John Lennon was never accused of mailing it in, but soon we'll all be able to mail him in, when the U.S. Postal Service releases a new forever stamp bearing his likeness on Sept. 7.

Designed to look like a 45 record sleeve, the stamp features a 1974 photo that rock photographer Bob Gruen shot for the former Beatle's fifth solo album, Walls and Bridgeson the roof of Lennon's apartment building.

“The original black-and-white photograph has been treated in gradations of color: from yellow orange to red in the top row, from red to light purple in the second row, from light purple to dark purple in the third row and from dark purple to blue in the bottom row," the postal service noted. "Lennon’s signature appears at the top of the stamps. ‘USA,’ the peace symbol and the Forever denomination appear along the bottom."

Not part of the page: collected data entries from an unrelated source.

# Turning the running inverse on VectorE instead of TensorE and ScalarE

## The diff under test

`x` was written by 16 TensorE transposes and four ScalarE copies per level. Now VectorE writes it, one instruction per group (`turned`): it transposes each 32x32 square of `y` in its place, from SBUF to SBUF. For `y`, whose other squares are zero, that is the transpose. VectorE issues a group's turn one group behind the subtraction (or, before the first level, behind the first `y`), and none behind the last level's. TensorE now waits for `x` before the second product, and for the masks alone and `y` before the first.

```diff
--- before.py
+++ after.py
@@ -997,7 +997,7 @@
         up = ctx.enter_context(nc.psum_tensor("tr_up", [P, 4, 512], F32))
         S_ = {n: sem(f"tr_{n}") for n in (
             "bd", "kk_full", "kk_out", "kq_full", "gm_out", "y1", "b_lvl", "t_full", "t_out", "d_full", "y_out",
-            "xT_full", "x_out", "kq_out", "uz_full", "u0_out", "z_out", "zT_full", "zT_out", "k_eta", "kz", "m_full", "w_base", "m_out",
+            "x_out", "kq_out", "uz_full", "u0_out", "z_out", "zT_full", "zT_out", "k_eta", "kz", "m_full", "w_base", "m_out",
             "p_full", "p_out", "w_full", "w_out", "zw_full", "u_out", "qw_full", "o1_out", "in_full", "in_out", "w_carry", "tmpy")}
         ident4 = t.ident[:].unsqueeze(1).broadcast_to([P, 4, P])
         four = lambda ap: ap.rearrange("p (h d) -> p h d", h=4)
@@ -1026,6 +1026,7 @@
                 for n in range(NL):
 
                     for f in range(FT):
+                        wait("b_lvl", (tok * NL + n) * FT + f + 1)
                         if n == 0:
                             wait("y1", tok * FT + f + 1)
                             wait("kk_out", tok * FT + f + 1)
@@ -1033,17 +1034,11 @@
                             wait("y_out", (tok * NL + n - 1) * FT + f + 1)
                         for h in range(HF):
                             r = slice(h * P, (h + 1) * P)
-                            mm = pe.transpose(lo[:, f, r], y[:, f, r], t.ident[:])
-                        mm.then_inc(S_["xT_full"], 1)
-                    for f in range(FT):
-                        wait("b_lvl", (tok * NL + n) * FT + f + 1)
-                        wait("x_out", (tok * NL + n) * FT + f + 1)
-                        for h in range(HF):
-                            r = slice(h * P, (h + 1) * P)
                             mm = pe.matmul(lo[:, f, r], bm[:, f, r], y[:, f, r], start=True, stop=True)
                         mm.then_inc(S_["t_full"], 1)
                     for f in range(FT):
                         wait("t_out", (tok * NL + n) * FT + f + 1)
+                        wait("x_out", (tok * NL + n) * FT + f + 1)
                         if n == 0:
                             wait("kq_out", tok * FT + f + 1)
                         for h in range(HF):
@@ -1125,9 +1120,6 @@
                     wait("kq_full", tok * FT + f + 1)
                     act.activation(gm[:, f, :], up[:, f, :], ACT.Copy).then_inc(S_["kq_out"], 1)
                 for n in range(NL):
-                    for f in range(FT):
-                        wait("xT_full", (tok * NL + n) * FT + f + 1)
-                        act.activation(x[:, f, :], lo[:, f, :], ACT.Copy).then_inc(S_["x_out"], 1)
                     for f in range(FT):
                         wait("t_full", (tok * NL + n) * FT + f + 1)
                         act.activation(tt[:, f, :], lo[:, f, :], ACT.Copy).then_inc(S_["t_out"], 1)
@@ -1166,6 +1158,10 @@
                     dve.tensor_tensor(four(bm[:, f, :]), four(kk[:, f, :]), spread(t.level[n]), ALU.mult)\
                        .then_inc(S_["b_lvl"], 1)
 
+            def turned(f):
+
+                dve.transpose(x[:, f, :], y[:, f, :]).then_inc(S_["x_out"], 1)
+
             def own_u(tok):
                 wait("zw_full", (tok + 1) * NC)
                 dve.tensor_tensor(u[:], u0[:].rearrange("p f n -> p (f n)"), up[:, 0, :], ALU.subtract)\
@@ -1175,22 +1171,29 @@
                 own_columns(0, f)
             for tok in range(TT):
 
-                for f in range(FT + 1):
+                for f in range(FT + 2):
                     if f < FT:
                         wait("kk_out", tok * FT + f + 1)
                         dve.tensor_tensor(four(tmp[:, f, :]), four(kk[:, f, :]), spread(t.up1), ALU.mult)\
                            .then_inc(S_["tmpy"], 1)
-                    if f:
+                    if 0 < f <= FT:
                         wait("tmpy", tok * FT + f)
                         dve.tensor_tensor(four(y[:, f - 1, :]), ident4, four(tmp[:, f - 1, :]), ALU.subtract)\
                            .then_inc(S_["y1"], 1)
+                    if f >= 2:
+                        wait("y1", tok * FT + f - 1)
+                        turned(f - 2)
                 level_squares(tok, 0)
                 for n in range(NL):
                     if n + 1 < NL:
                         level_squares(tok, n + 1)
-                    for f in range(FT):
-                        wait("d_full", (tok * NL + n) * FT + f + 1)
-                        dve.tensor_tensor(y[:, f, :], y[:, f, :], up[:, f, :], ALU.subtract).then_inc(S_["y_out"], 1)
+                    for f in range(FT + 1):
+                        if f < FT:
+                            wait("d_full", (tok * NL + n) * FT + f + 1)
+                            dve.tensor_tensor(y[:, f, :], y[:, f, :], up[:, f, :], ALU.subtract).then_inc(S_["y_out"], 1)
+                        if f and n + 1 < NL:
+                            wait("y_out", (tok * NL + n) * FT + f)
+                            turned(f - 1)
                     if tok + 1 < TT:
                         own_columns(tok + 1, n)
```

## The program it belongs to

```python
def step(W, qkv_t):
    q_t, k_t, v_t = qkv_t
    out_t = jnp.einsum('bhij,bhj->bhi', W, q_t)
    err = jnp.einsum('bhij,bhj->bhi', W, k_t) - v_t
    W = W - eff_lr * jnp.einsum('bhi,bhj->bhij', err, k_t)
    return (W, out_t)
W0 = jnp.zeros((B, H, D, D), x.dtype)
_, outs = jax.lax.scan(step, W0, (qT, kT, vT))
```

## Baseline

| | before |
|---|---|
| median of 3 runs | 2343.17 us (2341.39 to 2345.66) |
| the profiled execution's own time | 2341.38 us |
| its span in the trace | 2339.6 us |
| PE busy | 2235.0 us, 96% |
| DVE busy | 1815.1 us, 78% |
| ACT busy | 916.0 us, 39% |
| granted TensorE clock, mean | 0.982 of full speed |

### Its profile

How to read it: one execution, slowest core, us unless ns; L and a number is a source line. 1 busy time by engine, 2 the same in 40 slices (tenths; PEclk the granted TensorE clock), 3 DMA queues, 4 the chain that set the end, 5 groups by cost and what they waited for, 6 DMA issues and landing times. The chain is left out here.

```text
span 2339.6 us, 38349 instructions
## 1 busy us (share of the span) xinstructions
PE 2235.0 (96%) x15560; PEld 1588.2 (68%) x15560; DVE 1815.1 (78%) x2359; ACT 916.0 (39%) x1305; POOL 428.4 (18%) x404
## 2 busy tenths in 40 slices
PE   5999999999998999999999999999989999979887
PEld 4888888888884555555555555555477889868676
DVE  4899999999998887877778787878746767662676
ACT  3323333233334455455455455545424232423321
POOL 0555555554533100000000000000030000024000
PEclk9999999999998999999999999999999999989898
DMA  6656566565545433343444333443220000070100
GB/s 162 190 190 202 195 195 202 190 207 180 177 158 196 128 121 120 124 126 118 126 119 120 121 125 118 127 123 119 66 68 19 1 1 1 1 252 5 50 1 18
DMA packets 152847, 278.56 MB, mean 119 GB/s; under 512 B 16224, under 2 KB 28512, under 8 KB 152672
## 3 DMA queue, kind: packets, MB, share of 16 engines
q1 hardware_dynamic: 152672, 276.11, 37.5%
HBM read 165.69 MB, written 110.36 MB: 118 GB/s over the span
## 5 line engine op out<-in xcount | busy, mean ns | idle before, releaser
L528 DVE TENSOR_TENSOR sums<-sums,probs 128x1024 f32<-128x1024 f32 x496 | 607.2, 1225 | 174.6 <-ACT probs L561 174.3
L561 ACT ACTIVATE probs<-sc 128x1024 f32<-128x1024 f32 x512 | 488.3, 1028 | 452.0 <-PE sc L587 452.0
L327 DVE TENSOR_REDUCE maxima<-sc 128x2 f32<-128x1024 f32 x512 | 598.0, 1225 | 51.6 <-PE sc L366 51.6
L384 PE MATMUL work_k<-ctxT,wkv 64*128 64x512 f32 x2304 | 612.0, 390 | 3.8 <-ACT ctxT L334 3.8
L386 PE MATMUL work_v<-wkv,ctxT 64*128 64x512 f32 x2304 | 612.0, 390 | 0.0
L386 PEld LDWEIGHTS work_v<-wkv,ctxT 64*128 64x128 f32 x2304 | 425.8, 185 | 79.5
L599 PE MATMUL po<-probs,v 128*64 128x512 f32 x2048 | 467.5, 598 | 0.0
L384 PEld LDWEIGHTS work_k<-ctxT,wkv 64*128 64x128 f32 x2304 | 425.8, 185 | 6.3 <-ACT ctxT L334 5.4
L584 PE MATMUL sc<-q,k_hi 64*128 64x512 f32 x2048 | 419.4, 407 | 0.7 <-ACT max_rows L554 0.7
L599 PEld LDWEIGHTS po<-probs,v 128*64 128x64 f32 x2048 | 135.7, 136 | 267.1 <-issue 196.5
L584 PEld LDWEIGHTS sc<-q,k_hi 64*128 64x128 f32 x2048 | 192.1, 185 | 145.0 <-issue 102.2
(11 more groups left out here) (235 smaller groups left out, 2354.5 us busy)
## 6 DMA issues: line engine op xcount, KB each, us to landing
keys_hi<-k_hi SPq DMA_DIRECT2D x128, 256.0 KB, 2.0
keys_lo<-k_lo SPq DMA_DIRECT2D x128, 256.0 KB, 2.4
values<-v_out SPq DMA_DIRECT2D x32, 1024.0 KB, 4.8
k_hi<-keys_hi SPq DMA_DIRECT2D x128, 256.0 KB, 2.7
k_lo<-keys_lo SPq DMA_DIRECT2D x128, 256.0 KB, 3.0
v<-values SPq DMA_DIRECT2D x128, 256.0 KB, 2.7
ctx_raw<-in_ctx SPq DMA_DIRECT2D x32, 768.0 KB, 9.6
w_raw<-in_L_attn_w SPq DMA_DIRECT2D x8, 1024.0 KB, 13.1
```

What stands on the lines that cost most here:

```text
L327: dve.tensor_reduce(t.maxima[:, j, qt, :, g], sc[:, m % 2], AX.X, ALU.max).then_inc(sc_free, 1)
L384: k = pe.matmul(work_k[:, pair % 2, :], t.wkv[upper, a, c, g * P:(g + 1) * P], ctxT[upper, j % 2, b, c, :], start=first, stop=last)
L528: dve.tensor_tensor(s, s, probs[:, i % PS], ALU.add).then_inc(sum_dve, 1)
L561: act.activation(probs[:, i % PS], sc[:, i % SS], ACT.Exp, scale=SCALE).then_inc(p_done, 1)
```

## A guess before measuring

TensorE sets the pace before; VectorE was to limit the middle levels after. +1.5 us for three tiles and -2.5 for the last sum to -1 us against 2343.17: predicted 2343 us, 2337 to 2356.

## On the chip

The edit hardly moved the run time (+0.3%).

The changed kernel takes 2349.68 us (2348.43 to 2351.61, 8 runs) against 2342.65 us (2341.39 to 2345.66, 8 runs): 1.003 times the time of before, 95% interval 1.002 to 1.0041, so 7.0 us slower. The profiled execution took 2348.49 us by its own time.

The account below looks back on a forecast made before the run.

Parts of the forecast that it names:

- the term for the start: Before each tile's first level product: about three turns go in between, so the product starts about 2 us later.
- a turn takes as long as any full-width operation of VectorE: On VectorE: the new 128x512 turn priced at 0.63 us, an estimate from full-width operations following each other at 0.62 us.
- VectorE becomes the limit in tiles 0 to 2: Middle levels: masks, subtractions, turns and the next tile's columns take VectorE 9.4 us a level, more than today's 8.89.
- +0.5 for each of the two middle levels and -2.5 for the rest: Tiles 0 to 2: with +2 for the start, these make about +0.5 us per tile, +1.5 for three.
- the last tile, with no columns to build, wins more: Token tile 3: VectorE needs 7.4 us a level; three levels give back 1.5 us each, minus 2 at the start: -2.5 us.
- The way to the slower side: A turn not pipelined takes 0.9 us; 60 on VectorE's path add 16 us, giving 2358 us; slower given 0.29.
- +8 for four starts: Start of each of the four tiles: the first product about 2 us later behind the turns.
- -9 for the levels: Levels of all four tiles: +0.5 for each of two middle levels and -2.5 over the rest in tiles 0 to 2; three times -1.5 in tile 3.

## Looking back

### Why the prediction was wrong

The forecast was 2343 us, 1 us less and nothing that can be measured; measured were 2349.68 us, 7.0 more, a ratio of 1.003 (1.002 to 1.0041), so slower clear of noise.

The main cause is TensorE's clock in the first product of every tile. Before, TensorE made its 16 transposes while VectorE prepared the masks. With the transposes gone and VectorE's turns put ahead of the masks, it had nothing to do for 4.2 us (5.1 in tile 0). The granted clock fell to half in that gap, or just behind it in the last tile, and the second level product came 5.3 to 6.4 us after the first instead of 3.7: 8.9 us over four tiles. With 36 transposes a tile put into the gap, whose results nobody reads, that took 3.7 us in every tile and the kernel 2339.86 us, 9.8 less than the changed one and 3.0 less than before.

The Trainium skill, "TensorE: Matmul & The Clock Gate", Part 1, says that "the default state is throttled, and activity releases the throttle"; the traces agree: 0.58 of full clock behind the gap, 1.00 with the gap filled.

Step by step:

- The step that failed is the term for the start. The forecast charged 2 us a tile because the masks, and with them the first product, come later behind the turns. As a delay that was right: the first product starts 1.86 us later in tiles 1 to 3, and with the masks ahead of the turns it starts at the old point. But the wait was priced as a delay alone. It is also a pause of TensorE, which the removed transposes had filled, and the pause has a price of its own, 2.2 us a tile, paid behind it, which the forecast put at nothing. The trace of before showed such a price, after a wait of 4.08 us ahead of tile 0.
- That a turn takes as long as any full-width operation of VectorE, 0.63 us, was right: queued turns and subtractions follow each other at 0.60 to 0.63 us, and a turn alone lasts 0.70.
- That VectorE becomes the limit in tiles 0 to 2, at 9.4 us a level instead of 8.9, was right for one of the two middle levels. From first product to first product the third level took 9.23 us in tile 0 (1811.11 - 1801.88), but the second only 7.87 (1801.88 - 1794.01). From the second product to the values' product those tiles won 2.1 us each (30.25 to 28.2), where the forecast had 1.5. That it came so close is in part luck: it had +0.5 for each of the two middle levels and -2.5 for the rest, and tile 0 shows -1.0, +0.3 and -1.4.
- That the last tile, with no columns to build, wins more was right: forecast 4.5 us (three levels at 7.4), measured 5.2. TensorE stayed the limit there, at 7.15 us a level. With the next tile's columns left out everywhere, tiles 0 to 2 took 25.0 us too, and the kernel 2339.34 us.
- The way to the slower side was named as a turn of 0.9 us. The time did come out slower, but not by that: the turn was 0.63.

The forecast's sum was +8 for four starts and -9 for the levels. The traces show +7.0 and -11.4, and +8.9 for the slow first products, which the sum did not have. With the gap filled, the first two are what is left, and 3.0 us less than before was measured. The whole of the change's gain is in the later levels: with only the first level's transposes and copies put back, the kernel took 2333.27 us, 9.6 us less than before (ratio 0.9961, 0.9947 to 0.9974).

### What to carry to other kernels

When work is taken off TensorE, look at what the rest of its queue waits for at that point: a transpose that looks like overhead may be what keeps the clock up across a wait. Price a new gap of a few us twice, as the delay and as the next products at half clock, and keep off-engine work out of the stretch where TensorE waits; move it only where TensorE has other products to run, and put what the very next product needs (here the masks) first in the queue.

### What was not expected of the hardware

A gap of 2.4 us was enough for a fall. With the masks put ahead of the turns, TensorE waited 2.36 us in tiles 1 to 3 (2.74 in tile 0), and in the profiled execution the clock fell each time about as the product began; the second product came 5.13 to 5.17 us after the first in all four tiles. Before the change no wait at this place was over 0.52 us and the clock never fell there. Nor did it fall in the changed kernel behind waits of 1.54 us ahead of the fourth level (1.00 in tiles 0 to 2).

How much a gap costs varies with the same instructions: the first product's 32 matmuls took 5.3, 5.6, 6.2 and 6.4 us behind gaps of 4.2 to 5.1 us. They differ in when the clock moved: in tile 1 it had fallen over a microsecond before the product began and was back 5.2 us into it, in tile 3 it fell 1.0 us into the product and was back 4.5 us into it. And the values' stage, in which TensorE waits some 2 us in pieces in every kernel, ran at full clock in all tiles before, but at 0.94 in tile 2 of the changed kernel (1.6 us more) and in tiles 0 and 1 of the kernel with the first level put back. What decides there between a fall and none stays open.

The reverse side of the stamp features a photograph of Lennon at his white piano, taken by Peter Fordham and used to promote his landmark 1971 album Imagine.

"Beloved around the world, Lennon was successful both as a founding member of the Beatles and as a solo artist," the postal service wrote in a release. "Lennon's music continues to speak for truth, peace and tolerance."

The stamp is the latest in the postal service's Music Icon series, which already includes artists like Elvis Presley, Janis Joplin, Ray Charles, Jimi Hendrix and Johnny Cash. The intent to release a Lennon stamp was first announced in 2014; it was revealed in December that  he was next in line.

At 11AM on the day of the stamp's release, the postal service will hold a dedication ceremony at Naumburg Bandshell in New York City's Central Park, not far from both Lennon's old home at the Dakota building on Central Park West and Strawberry Fields. The event is free and open to the public.